BEGIN

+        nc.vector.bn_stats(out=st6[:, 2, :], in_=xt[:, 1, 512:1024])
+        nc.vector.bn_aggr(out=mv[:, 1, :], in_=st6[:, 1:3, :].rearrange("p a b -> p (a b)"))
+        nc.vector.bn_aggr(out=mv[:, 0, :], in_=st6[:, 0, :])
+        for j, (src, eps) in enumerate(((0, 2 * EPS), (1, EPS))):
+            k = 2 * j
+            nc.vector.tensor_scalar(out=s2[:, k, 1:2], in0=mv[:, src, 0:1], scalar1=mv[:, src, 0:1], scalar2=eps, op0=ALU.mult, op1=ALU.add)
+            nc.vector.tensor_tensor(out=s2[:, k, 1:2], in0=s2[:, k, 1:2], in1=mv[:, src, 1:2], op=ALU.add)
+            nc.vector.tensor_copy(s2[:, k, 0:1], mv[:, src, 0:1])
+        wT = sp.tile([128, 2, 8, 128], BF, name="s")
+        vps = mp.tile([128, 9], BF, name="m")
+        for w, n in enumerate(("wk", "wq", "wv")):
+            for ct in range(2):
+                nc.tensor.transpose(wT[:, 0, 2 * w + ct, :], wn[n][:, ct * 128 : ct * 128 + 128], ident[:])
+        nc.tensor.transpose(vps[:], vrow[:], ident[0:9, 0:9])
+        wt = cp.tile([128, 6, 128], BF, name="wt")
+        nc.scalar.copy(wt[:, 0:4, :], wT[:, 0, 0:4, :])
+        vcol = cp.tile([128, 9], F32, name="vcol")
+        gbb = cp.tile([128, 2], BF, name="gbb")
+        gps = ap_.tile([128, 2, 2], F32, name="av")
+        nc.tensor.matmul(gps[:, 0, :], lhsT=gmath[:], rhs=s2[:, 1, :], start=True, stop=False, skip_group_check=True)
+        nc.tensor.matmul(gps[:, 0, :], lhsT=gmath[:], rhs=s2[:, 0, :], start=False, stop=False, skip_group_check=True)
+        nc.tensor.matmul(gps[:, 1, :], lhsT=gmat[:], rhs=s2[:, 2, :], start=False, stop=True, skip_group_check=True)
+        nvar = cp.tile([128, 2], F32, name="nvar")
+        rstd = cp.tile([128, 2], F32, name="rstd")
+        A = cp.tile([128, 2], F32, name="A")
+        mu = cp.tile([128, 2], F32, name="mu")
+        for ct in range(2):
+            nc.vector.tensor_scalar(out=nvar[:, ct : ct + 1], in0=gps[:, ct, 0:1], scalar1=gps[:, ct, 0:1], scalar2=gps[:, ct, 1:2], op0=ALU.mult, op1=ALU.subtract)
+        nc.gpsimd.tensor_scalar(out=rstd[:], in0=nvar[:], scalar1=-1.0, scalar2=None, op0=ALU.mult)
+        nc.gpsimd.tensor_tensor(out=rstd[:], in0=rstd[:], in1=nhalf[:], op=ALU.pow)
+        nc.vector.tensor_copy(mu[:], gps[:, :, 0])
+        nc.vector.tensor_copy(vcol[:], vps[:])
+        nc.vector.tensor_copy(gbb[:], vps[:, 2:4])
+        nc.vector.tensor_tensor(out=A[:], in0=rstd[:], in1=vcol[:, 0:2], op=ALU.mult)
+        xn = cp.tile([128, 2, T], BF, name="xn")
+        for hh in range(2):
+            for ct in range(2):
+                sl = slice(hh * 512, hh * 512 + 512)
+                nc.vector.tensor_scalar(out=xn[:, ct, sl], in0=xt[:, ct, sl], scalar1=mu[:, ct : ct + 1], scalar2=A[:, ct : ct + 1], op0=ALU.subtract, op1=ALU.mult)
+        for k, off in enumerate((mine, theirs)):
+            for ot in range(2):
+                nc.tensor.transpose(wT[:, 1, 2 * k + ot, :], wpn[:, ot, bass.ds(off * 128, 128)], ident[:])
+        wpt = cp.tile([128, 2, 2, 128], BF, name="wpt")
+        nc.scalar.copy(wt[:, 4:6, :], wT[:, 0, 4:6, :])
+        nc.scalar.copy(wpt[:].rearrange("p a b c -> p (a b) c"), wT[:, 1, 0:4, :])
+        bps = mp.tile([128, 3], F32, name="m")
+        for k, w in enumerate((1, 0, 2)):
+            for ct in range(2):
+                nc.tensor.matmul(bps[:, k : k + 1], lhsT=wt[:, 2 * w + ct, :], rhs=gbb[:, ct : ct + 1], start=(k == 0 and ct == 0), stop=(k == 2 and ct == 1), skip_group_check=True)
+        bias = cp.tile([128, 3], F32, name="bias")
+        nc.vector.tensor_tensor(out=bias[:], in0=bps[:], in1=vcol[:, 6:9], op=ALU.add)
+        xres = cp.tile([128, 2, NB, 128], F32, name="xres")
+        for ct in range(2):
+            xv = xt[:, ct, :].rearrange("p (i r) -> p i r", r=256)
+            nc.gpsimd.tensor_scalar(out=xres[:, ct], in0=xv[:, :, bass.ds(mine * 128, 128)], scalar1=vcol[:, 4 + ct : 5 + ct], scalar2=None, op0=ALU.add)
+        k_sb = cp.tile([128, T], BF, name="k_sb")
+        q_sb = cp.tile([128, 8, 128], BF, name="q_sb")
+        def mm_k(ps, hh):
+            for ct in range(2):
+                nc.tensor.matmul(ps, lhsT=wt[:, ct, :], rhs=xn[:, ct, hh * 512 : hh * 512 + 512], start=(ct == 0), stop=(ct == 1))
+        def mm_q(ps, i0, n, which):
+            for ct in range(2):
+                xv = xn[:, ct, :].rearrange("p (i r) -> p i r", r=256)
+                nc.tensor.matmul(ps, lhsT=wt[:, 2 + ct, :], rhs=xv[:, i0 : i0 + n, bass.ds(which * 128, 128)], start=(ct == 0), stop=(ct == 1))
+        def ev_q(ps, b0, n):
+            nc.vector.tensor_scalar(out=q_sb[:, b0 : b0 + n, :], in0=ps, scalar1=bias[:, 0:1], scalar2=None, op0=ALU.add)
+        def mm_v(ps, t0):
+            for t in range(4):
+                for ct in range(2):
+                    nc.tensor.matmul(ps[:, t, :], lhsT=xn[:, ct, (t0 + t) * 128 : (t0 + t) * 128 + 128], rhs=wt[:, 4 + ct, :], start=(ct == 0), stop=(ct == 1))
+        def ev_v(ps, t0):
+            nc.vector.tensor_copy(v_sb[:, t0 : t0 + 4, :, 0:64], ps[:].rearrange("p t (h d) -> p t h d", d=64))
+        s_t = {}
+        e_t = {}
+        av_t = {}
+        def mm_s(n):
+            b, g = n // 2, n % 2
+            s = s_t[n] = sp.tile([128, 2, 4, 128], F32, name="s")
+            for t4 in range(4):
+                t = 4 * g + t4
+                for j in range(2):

END

*Task objective*
Search the entries above for the string "nvar", and report each line where it occurs.

*Written answer*
+        nvar = cp.tile([128, 2], F32, name="nvar")
+            nc.vector.tensor_scalar(out=nvar[:, ct : ct + 1], in0=gps[:, ct, 0:1], scalar1=gps[:, ct, 0:1], scalar2=gps[:, ct, 1:2], op0=ALU.mult, op1=ALU.subtract)
+        nc.gpsimd.tensor_scalar(out=rstd[:], in0=nvar[:], scalar1=-1.0, scalar2=None, op0=ALU.mult)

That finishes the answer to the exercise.